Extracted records
══════════
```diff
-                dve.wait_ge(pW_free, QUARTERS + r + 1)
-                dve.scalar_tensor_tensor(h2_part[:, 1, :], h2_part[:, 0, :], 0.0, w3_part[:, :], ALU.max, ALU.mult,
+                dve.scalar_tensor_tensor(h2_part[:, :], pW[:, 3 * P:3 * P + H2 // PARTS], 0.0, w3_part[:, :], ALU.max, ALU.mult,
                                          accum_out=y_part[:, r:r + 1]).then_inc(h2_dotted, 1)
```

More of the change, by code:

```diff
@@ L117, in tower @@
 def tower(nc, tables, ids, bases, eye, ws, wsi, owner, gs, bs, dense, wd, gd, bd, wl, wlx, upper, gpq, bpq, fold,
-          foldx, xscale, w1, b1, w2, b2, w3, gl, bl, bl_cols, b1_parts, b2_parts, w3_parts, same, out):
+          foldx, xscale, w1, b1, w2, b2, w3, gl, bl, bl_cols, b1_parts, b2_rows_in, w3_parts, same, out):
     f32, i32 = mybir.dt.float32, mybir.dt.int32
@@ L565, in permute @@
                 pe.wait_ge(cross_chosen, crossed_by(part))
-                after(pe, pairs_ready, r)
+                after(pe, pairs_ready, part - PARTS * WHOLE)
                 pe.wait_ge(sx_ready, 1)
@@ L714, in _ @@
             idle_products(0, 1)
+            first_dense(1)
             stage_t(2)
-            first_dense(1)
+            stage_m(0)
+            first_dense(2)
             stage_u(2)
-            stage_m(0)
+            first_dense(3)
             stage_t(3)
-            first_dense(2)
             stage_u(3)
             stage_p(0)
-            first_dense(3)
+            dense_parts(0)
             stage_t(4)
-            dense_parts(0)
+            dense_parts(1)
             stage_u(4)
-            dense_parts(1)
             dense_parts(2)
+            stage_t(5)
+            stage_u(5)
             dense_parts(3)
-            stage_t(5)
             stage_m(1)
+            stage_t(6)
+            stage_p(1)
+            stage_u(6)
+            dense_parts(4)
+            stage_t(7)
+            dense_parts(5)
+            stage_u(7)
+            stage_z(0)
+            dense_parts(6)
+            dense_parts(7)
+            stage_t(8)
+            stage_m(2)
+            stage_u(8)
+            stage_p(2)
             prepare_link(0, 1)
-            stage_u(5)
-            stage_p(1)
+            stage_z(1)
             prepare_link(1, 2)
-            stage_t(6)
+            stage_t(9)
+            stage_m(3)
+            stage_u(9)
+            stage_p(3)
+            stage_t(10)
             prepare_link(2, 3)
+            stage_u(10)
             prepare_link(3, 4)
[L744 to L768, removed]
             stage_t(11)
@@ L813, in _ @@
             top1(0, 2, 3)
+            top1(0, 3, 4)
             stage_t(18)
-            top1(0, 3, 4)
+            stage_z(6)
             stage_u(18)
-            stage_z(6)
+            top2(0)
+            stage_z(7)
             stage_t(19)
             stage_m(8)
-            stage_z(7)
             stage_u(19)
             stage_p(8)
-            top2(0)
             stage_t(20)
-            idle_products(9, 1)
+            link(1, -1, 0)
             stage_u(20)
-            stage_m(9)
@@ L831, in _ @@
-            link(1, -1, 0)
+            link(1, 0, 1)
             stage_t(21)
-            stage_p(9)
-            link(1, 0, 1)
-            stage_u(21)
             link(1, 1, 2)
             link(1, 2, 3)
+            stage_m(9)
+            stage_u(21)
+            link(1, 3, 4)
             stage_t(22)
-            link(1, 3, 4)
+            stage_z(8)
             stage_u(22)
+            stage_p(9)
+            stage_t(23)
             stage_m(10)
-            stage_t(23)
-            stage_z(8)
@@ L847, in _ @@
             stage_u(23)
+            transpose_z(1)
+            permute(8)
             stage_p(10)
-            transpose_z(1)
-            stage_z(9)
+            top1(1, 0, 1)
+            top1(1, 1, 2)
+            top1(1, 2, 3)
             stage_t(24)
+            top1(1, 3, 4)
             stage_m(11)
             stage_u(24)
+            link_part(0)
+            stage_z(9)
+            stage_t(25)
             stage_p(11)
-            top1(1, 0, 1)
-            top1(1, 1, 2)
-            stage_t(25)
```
══════════
Output all of the records above exactly as they appear.

```diff
-                dve.wait_ge(pW_free, QUARTERS + r + 1)
-                dve.scalar_tensor_tensor(h2_part[:, 1, :], h2_part[:, 0, :], 0.0, w3_part[:, :], ALU.max, ALU.mult,
+                dve.scalar_tensor_tensor(h2_part[:, :], pW[:, 3 * P:3 * P + H2 // PARTS], 0.0, w3_part[:, :], ALU.max, ALU.mult,
                                          accum_out=y_part[:, r:r + 1]).then_inc(h2_dotted, 1)
```

More of the change, by code:

```diff
@@ L117, in tower @@
 def tower(nc, tables, ids, bases, eye, ws, wsi, owner, gs, bs, dense, wd, gd, bd, wl, wlx, upper, gpq, bpq, fold,
-          foldx, xscale, w1, b1, w2, b2, w3, gl, bl, bl_cols, b1_parts, b2_parts, w3_parts, same, out):
+          foldx, xscale, w1, b1, w2, b2, w3, gl, bl, bl_cols, b1_parts, b2_rows_in, w3_parts, same, out):
     f32, i32 = mybir.dt.float32, mybir.dt.int32
@@ L565, in permute @@
                 pe.wait_ge(cross_chosen, crossed_by(part))
-                after(pe, pairs_ready, r)
+                after(pe, pairs_ready, part - PARTS * WHOLE)
                 pe.wait_ge(sx_ready, 1)
@@ L714, in _ @@
             idle_products(0, 1)
+            first_dense(1)
             stage_t(2)
-            first_dense(1)
+            stage_m(0)
+            first_dense(2)
             stage_u(2)
-            stage_m(0)
+            first_dense(3)
             stage_t(3)
-            first_dense(2)
             stage_u(3)
             stage_p(0)
-            first_dense(3)
+            dense_parts(0)
             stage_t(4)
-            dense_parts(0)
+            dense_parts(1)
             stage_u(4)
-            dense_parts(1)
             dense_parts(2)
+            stage_t(5)
+            stage_u(5)
             dense_parts(3)
-            stage_t(5)
             stage_m(1)
+            stage_t(6)
+            stage_p(1)
+            stage_u(6)
+            dense_parts(4)
+            stage_t(7)
+            dense_parts(5)
+            stage_u(7)
+            stage_z(0)
+            dense_parts(6)
+            dense_parts(7)
+            stage_t(8)
+            stage_m(2)
+            stage_u(8)
+            stage_p(2)
             prepare_link(0, 1)
-            stage_u(5)
-            stage_p(1)
+            stage_z(1)
             prepare_link(1, 2)
-            stage_t(6)
+            stage_t(9)
+            stage_m(3)
+            stage_u(9)
+            stage_p(3)
+            stage_t(10)
             prepare_link(2, 3)
+            stage_u(10)
             prepare_link(3, 4)
[L744 to L768, removed]
             stage_t(11)
@@ L813, in _ @@
             top1(0, 2, 3)
+            top1(0, 3, 4)
             stage_t(18)
-            top1(0, 3, 4)
+            stage_z(6)
             stage_u(18)
-            stage_z(6)
+            top2(0)
+            stage_z(7)
             stage_t(19)
             stage_m(8)
-            stage_z(7)
             stage_u(19)
             stage_p(8)
-            top2(0)
             stage_t(20)
-            idle_products(9, 1)
+            link(1, -1, 0)
             stage_u(20)
-            stage_m(9)
@@ L831, in _ @@
-            link(1, -1, 0)
+            link(1, 0, 1)
             stage_t(21)
-            stage_p(9)
-            link(1, 0, 1)
-            stage_u(21)
             link(1, 1, 2)
             link(1, 2, 3)
+            stage_m(9)
+            stage_u(21)
+            link(1, 3, 4)
             stage_t(22)
-            link(1, 3, 4)
+            stage_z(8)
             stage_u(22)
+            stage_p(9)
+            stage_t(23)
             stage_m(10)
-            stage_t(23)
-            stage_z(8)
@@ L847, in _ @@
             stage_u(23)
+            transpose_z(1)
+            permute(8)
             stage_p(10)
-            transpose_z(1)
-            stage_z(9)
+            top1(1, 0, 1)
+            top1(1, 1, 2)
+            top1(1, 2, 3)
             stage_t(24)
+            top1(1, 3, 4)
             stage_m(11)
             stage_u(24)
+            link_part(0)
+            stage_z(9)
+            stage_t(25)
             stage_p(11)
-            top1(1, 0, 1)
-            top1(1, 1, 2)
-            stage_t(25)
```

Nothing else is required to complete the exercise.